┌──

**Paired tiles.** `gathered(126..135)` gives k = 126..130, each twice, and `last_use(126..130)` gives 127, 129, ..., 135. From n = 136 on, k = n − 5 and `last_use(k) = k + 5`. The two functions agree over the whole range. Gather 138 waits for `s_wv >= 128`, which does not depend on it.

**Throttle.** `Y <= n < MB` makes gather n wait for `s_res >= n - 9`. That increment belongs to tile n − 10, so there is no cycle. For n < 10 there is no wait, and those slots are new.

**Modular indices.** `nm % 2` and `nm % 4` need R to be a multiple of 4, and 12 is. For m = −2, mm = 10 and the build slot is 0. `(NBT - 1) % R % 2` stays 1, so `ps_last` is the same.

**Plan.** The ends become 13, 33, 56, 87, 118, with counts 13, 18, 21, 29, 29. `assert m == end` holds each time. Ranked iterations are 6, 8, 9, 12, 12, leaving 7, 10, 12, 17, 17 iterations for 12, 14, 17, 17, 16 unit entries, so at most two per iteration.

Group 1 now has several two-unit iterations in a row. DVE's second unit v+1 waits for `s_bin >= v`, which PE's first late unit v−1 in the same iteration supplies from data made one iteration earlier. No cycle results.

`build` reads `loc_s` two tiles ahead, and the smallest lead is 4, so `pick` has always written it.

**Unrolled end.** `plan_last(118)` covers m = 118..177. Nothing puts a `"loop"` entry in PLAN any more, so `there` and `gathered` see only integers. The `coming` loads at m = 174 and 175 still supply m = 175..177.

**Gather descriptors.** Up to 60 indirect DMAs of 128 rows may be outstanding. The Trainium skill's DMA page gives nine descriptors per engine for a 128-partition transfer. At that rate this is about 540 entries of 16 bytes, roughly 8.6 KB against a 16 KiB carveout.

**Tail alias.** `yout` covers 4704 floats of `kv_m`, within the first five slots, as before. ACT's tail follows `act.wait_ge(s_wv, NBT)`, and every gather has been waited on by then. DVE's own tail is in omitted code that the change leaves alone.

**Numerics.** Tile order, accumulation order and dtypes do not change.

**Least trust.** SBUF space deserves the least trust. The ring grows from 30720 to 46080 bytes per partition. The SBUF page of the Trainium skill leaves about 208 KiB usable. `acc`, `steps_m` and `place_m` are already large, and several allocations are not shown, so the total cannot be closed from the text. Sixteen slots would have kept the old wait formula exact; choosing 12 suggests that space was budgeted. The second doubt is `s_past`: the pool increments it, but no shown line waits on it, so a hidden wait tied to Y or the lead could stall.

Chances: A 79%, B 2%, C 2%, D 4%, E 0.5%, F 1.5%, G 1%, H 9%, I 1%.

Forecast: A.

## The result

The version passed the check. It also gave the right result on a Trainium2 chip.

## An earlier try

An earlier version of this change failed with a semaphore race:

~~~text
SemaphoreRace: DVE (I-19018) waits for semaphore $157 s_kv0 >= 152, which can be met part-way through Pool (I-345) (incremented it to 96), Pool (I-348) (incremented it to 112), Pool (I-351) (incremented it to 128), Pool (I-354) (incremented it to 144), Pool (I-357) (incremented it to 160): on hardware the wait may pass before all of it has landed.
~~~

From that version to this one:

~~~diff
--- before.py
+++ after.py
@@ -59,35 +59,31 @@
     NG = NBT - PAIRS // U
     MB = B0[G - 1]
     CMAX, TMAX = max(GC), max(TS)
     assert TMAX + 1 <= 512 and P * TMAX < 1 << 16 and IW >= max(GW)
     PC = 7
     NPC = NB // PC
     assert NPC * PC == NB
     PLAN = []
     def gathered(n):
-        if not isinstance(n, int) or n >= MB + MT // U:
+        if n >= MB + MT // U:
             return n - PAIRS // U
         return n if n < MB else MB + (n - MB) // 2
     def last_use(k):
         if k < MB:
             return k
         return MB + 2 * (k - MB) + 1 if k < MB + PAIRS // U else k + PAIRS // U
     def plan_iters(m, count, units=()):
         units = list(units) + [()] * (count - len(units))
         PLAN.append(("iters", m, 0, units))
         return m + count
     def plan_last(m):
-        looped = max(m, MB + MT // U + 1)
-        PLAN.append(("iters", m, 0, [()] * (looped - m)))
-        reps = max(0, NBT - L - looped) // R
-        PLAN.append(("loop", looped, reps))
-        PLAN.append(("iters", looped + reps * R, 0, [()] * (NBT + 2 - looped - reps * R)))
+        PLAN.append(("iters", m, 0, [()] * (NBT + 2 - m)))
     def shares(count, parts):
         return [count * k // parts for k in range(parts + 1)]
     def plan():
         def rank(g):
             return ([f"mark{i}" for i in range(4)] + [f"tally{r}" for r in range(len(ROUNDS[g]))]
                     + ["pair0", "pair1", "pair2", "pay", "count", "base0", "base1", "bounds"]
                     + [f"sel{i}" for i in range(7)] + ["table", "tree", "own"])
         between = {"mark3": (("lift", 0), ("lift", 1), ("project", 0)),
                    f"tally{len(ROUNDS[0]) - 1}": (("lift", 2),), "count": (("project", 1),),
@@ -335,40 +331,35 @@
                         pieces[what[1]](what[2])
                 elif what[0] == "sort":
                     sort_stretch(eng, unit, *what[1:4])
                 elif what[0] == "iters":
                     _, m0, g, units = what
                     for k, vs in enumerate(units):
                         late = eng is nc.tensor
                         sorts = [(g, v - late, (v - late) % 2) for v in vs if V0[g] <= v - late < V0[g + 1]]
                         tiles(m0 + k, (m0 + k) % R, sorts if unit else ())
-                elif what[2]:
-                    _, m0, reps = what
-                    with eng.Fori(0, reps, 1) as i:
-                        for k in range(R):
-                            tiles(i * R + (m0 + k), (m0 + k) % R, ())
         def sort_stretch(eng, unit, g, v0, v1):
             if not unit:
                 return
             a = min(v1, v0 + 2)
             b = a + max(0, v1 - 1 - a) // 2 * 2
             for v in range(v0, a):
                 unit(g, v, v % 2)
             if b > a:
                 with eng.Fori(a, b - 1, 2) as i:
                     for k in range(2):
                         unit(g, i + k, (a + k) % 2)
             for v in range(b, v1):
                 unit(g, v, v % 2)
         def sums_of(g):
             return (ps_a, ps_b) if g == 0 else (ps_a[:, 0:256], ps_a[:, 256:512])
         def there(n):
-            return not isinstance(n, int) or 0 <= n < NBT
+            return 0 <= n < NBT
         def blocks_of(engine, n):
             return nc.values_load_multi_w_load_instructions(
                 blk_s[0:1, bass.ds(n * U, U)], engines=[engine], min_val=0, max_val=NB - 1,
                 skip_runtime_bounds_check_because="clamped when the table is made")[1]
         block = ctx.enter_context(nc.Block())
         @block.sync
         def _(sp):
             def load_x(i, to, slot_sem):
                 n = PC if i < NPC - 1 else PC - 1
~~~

└──

■ **ASSIGNED TASK**:
Search the records for the word "second". Copy each line where it appears.

■ **EXERCISE RESPONSE**:
Group 1 now has several two-unit iterations in a row. DVE's second unit v+1 waits for `s_bin >= v`, which PE's first late unit v−1 in the same iteration supplies from data made one iteration earlier. No cycle results.
**Least trust.** SBUF space deserves the least trust. The ring grows from 30720 to 46080 bytes per partition. The SBUF page of the Trainium skill leaves about 208 KiB usable. `acc`, `steps_m` and `place_m` are already large, and several allocations are not shown, so the total cannot be closed from the text. Sixteen slots would have kept the old wait formula exact; choosing 12 suggests that space was budgeted. The second doubt is `s_past`: the pool increments it, but no shown line waits on it, so a hidden wait tied to Y or the lead could stall.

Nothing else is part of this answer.